El acceso a la Tierra es doblemente importante para nosotros desde que la agricultura no solamente es una actividad productiva, sostenible y con amplias ventajas comparativas, sino que es tradicional en nuestro país, internacionalmente estratégica, y creadora de puestos de trabajo. La ciudad abusa del campo en el ámbito de los precios y la comercialización, en desmedro de grandes grupos de excluidos en nuestro país. La propiedad agraria es muy insegura, y además difícil de ser rentabilizada por grandes sectores sociales. La agenda inclusiva en este caso es tan importante como en el caso del capital y el trabajo.

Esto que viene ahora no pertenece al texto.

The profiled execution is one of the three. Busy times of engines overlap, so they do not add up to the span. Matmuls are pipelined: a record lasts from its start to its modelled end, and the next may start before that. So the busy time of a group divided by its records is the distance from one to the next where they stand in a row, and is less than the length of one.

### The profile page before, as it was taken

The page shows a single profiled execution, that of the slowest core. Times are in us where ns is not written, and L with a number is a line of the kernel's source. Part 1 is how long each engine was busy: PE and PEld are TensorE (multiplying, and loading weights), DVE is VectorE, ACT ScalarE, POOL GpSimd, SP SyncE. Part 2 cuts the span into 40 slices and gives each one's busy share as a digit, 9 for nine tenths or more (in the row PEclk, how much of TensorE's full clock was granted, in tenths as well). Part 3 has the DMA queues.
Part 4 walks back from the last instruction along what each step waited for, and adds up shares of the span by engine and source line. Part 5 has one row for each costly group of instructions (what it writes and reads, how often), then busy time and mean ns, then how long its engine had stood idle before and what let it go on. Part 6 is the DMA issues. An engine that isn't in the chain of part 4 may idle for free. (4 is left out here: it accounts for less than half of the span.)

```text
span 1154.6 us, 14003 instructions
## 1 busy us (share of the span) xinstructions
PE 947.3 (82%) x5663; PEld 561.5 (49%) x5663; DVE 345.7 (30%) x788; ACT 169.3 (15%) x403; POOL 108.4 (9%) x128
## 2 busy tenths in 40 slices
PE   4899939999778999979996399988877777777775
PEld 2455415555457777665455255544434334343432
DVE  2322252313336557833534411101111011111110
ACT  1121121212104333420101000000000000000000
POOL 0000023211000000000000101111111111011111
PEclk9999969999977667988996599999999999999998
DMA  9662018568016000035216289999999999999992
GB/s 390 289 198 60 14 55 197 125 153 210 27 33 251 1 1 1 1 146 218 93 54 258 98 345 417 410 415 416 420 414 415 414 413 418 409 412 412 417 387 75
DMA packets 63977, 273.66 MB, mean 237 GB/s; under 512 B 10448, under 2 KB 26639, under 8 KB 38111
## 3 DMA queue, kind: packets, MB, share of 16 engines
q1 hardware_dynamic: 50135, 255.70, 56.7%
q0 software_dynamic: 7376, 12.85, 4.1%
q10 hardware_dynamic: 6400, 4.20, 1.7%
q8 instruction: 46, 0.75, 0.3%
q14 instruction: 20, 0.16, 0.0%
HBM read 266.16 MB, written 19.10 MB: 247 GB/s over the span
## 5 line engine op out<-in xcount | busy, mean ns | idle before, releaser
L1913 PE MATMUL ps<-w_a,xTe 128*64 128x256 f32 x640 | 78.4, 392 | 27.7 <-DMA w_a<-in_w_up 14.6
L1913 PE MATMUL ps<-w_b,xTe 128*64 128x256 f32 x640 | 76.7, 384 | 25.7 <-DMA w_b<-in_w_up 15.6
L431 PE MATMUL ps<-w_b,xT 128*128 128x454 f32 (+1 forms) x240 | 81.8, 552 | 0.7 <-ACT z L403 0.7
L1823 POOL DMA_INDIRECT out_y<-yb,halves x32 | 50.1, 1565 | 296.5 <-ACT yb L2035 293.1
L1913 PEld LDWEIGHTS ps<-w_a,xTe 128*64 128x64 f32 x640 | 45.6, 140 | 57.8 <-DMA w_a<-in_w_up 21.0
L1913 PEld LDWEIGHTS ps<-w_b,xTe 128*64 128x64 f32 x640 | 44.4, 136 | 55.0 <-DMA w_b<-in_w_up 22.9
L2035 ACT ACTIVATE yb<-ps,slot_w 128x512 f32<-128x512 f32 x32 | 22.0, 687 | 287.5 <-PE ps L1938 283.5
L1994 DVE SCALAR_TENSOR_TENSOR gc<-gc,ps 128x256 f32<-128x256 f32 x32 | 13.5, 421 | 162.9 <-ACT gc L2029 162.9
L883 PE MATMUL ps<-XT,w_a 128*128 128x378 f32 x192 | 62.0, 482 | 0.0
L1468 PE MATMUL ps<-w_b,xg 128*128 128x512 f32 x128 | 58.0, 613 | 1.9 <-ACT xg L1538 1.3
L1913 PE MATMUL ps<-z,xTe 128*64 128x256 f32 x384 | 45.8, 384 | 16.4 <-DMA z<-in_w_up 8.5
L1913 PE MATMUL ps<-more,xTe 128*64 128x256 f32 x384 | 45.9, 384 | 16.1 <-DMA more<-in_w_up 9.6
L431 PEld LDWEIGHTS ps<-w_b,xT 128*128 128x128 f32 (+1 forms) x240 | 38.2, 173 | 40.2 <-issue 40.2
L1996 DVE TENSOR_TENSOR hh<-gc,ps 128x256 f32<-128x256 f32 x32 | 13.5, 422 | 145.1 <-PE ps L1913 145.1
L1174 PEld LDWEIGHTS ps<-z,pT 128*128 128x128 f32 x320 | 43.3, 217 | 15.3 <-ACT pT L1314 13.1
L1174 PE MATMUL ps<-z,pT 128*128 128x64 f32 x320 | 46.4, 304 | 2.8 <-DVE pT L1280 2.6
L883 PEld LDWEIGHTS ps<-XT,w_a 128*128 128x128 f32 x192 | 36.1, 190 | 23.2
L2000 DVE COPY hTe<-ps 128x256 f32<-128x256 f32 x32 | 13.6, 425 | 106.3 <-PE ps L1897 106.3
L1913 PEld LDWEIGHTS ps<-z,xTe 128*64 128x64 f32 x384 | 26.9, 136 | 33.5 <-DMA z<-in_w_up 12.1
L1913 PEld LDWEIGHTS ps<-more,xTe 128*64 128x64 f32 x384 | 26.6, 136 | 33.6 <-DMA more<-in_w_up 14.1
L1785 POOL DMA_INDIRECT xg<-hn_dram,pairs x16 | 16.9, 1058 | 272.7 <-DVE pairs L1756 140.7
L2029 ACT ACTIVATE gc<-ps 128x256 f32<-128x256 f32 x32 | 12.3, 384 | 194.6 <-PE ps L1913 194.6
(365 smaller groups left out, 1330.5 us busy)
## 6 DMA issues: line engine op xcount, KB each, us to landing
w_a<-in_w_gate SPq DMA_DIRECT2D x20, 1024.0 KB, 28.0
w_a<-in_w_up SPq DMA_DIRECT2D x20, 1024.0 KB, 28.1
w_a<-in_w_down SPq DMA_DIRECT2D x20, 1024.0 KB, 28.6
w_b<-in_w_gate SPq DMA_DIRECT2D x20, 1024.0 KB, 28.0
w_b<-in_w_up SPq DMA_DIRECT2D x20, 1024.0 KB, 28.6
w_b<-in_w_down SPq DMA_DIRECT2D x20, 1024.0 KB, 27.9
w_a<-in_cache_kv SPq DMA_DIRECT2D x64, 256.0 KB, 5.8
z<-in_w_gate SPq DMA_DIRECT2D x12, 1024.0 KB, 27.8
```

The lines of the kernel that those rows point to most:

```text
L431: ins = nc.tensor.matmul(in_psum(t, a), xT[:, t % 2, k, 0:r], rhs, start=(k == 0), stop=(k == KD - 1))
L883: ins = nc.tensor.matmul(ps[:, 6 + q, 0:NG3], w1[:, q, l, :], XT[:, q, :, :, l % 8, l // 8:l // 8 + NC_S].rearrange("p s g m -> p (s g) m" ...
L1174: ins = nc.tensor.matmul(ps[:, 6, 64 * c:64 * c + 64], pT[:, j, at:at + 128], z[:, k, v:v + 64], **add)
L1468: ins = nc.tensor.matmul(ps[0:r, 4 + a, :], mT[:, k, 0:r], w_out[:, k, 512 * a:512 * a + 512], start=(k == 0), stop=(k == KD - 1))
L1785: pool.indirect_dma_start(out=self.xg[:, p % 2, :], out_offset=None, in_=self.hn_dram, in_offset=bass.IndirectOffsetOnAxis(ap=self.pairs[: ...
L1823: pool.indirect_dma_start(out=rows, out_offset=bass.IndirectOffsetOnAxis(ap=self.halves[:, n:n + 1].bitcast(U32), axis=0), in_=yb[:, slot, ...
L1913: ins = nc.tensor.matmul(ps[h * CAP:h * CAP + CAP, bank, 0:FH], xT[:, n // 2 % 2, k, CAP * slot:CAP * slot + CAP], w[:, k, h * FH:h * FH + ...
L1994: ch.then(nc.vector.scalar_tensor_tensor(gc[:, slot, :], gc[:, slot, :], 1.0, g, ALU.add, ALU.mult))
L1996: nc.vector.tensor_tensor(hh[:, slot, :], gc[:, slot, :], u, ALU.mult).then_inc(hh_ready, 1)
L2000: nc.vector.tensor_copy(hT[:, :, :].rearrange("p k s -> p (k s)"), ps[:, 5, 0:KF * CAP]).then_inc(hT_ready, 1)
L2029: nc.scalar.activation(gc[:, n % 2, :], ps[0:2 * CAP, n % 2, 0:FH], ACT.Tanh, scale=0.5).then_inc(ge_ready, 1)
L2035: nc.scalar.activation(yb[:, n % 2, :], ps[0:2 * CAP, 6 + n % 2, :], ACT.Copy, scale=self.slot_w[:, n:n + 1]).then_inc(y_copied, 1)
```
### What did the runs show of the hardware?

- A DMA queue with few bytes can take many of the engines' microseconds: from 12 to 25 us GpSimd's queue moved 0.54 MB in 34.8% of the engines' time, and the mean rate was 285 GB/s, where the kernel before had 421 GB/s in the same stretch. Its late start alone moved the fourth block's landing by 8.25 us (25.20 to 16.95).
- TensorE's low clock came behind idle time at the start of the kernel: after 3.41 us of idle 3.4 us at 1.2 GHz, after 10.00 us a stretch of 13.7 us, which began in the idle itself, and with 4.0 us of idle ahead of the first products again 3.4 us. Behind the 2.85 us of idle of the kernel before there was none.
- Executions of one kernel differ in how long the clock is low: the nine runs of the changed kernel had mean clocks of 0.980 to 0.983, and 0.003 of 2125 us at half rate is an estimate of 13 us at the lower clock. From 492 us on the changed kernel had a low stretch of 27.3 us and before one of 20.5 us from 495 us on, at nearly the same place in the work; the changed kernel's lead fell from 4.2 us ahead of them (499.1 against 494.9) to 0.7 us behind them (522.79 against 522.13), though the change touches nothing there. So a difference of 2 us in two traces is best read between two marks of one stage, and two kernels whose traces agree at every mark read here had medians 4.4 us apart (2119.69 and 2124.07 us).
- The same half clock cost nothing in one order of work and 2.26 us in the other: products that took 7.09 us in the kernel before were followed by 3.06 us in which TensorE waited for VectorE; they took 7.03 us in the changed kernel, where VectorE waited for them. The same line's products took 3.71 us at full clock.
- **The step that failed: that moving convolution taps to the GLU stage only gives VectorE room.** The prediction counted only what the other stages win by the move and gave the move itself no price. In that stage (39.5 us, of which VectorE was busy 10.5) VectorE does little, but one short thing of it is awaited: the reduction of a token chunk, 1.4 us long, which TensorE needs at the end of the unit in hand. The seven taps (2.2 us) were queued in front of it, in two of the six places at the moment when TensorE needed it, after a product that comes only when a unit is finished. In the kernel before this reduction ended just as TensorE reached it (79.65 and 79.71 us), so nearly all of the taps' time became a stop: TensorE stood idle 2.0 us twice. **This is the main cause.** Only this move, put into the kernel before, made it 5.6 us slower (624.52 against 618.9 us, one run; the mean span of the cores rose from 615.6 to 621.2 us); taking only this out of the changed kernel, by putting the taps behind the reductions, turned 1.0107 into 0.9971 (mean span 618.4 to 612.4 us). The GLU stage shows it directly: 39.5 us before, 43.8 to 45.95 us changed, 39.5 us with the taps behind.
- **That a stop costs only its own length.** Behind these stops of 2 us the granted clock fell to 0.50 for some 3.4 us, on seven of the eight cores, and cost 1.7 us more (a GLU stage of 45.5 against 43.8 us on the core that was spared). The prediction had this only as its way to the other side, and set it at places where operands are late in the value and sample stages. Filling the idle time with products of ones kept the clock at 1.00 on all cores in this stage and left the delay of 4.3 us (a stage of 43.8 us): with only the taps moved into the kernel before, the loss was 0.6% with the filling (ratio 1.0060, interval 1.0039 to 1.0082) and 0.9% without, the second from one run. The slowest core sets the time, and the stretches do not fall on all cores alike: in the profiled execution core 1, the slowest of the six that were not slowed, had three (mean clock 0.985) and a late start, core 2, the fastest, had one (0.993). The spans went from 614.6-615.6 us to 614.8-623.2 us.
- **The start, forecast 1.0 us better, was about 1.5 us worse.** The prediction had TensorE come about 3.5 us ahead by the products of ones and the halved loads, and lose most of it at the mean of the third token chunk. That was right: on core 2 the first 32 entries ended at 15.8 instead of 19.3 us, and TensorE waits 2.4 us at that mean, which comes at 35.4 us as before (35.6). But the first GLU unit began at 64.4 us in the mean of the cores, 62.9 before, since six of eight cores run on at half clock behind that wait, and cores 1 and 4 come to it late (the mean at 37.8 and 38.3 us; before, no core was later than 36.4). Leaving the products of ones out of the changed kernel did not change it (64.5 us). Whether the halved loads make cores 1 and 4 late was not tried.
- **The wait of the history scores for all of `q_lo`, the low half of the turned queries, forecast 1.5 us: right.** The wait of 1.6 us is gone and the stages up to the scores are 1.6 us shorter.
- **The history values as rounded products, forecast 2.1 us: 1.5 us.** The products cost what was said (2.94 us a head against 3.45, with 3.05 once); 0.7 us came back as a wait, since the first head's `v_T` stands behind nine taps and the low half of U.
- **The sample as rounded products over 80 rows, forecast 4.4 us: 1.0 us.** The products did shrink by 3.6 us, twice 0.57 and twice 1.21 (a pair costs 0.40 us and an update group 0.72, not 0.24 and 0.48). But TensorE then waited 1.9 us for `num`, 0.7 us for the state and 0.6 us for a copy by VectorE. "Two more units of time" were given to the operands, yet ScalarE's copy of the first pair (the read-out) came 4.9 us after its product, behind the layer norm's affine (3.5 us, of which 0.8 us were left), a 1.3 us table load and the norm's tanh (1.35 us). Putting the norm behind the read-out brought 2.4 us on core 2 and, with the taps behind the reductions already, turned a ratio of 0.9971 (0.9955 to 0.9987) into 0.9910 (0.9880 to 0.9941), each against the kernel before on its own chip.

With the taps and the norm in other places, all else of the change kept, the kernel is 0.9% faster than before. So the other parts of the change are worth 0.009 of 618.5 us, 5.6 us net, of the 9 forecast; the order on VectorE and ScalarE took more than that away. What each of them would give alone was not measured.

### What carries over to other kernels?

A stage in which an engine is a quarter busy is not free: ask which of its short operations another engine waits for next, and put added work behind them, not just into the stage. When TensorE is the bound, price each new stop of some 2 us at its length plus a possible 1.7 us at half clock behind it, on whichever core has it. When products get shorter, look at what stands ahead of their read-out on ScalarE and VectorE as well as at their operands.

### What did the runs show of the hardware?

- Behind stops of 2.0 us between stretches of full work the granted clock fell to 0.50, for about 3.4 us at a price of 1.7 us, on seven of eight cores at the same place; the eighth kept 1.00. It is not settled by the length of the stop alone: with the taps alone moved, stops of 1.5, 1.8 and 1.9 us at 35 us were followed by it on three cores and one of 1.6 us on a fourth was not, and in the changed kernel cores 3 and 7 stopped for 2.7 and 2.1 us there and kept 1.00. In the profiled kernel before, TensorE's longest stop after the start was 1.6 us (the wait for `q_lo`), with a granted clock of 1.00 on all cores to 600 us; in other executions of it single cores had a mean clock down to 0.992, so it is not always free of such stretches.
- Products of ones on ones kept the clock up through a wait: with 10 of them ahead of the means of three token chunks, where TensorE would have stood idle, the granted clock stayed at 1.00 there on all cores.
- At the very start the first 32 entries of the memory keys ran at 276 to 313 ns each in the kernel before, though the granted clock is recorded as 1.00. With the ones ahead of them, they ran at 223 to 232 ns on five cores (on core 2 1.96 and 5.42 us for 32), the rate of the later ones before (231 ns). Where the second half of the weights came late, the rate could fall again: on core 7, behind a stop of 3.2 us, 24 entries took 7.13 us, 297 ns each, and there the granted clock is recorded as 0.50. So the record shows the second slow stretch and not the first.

Pasar de la Exclusión a la Inclusión

Hay dos aspectos en los que resulta importante establecer políticas de Inclusión: La distribución social de los recursos existentes, y la producción de mayor y mejor cantidad y calidad de recursos. El aumento de la presión tributaria permitiría aumentar la parte del estado en la Renta Nacional y redirigirla en función de reducir la exclusión social. Presupone una situación de crecimiento económico sostenido que no se base solamente en el precio de determinados commodities. Presupone también el criterio de equidad, lo que implica que la focalización debe ser más eficaz para atender a las poblaciones más vulnerables e incorporarlas a la economía. Presupone sobre todo una inyección de fondos hacia la sociedad en su conjunto que debería dinamizar la inversión pública y privada, y el fortalecimiento de la economía nacional de mercado, sobre una creciente demanda de bienes y servicios en el interior, de la mano con una inserción más diversificada, amplia, profunda y generadora de capitalización en los mercados internacionales.

La idea de la Inclusión Social parecería ser, por lo tanto, eliminar las tradicionales distorsiones en la concurrencia de las gentes a los beneficios del mercado, aumentando la productividad del factor trabajo en base al aumento de los estándares de calidad de la Educación, la Cultura, la Ciencia y la Tecnología, para así aprovechar con eficiencia las ventajas comparativas diferenciales que nuestro país posee. No parece imposible de lograr, si se tiene una ruta específica, los medios y el equilibrio político suficiente para poder tratar con los actores políticos, tanto los desplazados como los emergentes.

Segundo Colofón

Da la impresión que es posible lograr mayores niveles de Inclusión Social. No queremos caer en un optimismo desaforado. Por otra parte, parece que la población presenta más bien una tendencia a un optimismo moderado y una cierta confianza en lo que la labor gubernamental pueda hacer. Qué tan funcional sea un modelo de desarrollo que no se centre tanto en la dualidad pobreza / riqueza, sino en la de exclusión / inclusión está por verse. Si bien no todo es plata, mucho es plata. Veremos.